Durante siete años, nos habíamos animado mutuamente, lo habíamos compartido todo, habíamos urdido mil tramas para hacer crecer nuestras carreras, nuestras vidas creativas y nuestra familia. Fue la primera persona que insistió en que lo dejara todo y me pusiera a escribir, al margen de mis miedos y mi sensación de incapacidad. Me amaba con más fuerza y creía en mí más profundamente de lo que jamás había soñado.
Y ahora se comportaba así porque estaba sufriendo a un nivel que yo no podía comprender. Su dolor, ambos lo entendíamos, eclipsaba cualquier cosa que hubiera podido infligirme. Y yo también lo entendía -entre el alquiler que soportaba, las tormentas por las que nos guiaba, las peleas casi constantes con los amigos, la familia y los colegas-, él no podía sobrevivir sin mí.
Así que seguí asando esos pollos de los martes por la noche. Porque incluso este hombre, que había llegado a creer que yo conspiraba activamente para arruinar su vida, no podía morder uno de esos muslos perfectamente sazonados y no saborear el amor incondicional. El amor de una esposa.

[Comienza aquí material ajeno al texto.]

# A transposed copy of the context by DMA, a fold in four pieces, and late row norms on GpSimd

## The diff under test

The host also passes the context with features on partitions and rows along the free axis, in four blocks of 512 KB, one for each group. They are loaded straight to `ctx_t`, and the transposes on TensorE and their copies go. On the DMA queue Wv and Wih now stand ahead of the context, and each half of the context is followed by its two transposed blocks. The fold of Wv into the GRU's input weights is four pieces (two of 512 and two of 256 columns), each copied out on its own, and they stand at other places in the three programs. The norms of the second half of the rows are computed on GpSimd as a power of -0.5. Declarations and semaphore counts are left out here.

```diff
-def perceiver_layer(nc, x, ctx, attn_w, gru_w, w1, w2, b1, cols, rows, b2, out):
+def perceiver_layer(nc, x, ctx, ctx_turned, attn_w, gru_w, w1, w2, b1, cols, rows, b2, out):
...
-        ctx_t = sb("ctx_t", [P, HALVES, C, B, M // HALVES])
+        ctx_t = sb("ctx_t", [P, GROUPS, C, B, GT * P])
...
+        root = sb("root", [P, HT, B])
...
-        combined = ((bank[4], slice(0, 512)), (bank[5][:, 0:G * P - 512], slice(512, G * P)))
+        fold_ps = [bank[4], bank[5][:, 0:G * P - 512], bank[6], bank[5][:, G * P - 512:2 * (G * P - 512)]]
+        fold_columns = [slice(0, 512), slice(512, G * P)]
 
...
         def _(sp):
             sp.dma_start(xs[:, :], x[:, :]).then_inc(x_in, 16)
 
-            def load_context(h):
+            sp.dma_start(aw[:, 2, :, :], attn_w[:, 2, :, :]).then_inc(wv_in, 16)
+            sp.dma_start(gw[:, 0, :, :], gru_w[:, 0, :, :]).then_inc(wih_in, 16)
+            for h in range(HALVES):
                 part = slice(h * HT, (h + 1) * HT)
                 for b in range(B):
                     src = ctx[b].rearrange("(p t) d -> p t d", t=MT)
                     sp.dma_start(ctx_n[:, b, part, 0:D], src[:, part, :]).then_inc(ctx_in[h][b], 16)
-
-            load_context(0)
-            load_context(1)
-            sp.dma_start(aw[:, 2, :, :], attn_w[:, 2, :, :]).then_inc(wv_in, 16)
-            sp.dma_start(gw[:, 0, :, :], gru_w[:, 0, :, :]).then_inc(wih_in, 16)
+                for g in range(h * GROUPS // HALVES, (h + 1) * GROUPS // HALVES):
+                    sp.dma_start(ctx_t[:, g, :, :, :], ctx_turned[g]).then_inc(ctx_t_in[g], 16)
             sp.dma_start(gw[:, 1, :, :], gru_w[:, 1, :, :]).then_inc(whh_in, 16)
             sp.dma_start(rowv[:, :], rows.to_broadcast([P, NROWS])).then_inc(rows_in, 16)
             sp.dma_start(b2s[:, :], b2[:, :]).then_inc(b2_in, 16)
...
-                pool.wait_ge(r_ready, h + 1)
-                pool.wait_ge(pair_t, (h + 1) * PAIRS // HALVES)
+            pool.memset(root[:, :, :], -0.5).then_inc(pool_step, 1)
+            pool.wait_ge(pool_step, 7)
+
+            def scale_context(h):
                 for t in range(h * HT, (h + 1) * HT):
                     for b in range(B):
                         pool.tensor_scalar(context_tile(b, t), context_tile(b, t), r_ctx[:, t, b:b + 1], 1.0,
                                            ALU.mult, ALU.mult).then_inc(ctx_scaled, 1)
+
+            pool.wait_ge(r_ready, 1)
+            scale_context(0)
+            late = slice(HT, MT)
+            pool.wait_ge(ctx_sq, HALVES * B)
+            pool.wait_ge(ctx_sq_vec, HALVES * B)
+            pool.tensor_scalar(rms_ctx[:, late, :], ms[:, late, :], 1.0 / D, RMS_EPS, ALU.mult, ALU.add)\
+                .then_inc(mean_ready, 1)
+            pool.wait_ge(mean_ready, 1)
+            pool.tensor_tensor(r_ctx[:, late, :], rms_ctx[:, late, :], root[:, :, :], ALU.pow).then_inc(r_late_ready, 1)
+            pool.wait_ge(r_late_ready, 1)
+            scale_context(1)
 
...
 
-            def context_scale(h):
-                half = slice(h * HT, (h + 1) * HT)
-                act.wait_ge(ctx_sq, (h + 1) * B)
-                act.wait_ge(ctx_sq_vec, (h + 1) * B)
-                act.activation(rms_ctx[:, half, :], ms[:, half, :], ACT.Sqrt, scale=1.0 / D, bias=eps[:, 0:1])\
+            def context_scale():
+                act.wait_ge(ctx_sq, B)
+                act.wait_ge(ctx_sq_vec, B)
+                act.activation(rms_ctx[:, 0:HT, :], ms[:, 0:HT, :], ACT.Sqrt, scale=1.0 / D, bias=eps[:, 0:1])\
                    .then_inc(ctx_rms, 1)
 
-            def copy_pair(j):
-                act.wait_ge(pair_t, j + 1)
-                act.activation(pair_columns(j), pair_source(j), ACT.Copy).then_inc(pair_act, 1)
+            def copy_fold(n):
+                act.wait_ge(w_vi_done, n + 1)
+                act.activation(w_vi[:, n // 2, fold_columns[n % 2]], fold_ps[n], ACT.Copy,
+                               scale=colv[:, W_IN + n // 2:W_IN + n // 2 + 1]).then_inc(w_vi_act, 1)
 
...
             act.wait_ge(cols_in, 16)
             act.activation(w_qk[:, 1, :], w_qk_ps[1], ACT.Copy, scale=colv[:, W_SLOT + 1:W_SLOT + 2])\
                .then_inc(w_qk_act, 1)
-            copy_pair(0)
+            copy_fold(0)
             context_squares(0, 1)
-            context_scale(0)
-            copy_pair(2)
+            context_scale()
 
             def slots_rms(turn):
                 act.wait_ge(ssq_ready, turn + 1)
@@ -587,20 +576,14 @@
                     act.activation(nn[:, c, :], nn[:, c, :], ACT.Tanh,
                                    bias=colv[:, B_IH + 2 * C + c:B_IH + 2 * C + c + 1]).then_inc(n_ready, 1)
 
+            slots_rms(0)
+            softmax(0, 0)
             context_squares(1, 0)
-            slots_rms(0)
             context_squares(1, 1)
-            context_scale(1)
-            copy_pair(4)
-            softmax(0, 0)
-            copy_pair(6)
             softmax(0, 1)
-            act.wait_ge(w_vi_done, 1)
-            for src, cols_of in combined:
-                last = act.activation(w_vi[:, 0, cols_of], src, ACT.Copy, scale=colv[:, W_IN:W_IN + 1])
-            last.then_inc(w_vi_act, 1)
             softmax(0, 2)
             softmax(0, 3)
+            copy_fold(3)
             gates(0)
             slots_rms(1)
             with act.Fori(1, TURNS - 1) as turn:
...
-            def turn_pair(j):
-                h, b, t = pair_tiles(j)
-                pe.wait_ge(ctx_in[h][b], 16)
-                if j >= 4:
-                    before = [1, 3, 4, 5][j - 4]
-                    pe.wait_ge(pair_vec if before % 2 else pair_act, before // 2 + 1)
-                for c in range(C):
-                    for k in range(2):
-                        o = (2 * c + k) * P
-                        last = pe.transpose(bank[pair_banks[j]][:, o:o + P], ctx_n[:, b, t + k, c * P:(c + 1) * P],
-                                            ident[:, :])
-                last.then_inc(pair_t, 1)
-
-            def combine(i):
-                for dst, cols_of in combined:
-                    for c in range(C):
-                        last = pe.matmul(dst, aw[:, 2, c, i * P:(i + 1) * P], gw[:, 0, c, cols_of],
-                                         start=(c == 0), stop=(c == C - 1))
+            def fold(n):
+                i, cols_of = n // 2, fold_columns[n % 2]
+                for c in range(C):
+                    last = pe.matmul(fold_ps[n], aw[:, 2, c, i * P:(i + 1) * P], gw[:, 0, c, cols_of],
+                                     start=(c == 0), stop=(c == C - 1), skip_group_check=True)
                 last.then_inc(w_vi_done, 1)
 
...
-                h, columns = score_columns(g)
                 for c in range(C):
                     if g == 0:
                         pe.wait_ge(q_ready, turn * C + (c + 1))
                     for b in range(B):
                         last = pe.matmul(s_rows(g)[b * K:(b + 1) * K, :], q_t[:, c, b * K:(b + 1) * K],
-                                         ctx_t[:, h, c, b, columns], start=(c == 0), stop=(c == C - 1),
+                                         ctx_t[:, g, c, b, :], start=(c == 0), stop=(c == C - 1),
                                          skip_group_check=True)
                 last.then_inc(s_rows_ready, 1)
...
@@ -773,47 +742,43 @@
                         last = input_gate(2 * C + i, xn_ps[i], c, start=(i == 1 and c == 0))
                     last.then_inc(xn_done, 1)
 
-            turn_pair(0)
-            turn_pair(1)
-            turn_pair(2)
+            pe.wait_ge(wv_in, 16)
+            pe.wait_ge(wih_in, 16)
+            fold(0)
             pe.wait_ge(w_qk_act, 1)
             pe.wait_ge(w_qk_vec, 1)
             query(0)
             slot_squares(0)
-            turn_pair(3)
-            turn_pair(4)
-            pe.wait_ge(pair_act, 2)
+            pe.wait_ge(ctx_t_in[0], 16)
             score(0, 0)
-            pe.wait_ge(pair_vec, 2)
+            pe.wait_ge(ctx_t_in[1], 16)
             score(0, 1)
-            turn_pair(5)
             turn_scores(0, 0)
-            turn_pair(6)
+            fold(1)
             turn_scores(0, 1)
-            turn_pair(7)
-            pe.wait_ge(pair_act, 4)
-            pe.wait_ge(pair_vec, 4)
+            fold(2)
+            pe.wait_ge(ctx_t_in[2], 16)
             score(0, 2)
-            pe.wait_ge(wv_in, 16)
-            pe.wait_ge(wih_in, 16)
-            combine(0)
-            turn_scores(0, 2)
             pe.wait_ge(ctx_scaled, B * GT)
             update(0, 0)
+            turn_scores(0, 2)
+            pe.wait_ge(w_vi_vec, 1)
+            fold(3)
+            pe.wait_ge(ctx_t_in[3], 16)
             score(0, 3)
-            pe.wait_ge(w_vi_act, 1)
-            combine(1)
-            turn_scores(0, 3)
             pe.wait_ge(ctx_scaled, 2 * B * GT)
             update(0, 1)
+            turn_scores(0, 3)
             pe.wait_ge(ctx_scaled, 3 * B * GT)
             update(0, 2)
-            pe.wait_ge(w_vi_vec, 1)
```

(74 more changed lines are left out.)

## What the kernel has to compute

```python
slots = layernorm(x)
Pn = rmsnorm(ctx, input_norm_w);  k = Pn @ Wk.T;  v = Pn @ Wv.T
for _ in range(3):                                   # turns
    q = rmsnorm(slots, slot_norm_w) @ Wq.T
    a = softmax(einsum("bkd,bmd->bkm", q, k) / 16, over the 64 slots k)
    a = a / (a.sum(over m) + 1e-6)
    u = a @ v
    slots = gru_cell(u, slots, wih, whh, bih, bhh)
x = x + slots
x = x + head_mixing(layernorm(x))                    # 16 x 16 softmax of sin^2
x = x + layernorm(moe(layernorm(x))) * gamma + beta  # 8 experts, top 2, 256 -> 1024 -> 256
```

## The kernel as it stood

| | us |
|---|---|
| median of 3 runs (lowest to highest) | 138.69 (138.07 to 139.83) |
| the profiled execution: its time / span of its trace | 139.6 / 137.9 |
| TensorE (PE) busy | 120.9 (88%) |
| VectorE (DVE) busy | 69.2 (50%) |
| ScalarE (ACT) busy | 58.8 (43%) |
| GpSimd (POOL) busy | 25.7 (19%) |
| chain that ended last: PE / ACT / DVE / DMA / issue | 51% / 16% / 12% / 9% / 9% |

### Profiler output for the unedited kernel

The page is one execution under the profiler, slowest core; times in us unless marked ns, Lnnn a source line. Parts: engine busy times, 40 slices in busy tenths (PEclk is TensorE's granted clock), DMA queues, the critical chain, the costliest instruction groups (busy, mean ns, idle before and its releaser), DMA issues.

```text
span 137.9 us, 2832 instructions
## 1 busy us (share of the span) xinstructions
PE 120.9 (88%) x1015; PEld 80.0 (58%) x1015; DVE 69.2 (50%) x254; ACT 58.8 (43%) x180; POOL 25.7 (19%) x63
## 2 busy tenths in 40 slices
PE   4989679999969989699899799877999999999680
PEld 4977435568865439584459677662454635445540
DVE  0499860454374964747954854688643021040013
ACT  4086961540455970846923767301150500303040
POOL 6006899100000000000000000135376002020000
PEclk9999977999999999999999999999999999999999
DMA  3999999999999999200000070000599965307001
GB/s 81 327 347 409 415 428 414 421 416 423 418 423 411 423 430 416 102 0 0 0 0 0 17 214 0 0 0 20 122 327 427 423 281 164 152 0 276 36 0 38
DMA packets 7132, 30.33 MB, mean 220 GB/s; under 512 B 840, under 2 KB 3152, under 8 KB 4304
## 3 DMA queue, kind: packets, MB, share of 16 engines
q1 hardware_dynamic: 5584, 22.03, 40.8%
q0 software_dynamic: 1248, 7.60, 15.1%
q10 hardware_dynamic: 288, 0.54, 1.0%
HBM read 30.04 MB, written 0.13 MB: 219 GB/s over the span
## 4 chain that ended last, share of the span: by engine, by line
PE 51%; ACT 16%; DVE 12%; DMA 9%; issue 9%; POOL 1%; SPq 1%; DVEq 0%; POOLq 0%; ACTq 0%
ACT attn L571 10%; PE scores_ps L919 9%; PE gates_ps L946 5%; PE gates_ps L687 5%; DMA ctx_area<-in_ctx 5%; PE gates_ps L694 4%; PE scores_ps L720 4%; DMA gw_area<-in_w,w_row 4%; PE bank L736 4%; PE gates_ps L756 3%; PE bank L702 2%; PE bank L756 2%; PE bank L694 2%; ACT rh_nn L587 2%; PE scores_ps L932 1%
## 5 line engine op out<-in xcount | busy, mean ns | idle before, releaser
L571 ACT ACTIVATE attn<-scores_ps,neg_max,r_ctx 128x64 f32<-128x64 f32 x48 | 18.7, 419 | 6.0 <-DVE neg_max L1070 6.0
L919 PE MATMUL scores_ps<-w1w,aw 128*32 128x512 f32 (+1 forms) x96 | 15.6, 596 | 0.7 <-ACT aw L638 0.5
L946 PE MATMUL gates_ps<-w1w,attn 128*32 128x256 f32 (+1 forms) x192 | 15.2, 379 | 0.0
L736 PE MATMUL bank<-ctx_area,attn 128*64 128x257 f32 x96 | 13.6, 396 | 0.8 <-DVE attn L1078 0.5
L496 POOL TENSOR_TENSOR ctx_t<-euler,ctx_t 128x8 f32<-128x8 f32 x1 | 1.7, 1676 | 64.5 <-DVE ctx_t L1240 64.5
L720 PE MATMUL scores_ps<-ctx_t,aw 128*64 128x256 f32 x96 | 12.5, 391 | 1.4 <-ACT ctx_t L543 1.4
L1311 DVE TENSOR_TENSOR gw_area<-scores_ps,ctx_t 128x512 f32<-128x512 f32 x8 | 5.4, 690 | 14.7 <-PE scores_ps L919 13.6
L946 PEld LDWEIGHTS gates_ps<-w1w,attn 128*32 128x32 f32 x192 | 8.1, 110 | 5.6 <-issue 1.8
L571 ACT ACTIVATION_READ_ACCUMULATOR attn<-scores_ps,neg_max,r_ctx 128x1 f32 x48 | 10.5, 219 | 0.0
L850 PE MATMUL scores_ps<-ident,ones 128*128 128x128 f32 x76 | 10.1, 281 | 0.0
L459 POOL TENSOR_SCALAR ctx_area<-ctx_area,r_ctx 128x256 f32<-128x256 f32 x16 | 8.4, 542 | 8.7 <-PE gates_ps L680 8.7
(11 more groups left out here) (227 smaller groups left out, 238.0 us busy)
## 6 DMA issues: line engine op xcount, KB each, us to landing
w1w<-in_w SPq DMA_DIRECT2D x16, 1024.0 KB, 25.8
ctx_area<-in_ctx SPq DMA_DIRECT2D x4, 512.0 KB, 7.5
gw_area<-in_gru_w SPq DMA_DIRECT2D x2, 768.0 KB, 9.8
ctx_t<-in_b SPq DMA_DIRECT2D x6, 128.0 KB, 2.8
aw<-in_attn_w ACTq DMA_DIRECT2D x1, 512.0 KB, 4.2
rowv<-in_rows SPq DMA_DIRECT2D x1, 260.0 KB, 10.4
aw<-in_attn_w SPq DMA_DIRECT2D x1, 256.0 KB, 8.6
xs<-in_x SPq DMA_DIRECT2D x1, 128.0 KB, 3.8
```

Me reconocería, y volvería a sí mismo, a los dos, porque ¿dónde más podría ir? Nos pertenecíamos el uno al otro.
Amaba a mi marido. Le amaba tanto. En realidad nunca dejé de hacerlo.
Sólo dejé de venir a casa.
Una semana después de irme recibí un largo texto de disculpa. Párrafos que incluían las palabras “Haría cualquier cosa por oler uno de tus pollos en el horno”.
Ahora me parece hilarante que intentara tentarme para volver a casa pidiéndome que le cocinara una comida. Sin embargo, en aquel momento no fue del todo ineficaz. Me hizo volver a la ilusión de un hogar que flota en el aroma de una cena preparada con esmero. Los recuerdos me hicieron temblar las manos.
Una vez que me mudé, asé más pollos. Para bautizar mi nuevo apartamento, para alimentar a los amigos que se maravillaban de lo bien que parecía irme, dadas las circunstancias. Caí en la cuenta de que aquellas aves doradas eran el último acto de amor, aderezado con ajo, y nadie se lo merecía más que ellas. Los hice porque, una vez que nos hubiéramos comido hasta el último bocado, podría hervir los huesos en una sopa que tuviera un sabor aún más profundo a comodidad. Del hogar y la familia, y de todas esas nociones aparentemente fijas que habían dado un vuelco en tan sólo unas semanas.
Toda esa bondad que afirma la vida, la fuerza y la energía enterrada en el tuétano, se extrajo cuando se encontró en agua caliente.
Al igual que yo.
Cuando finalmente empecé a salir con alguien, acordamos mantenerlo casual. En mi cocina, llena de bravuconería y de IPAs, le solté una frase que había probado con mis amigas unas noches antes: “Es difícil ser una mujer: Alguien hace que te corras unas cuantas veces y lo siguiente que sabes es que hay un maldito pollo en el horno.”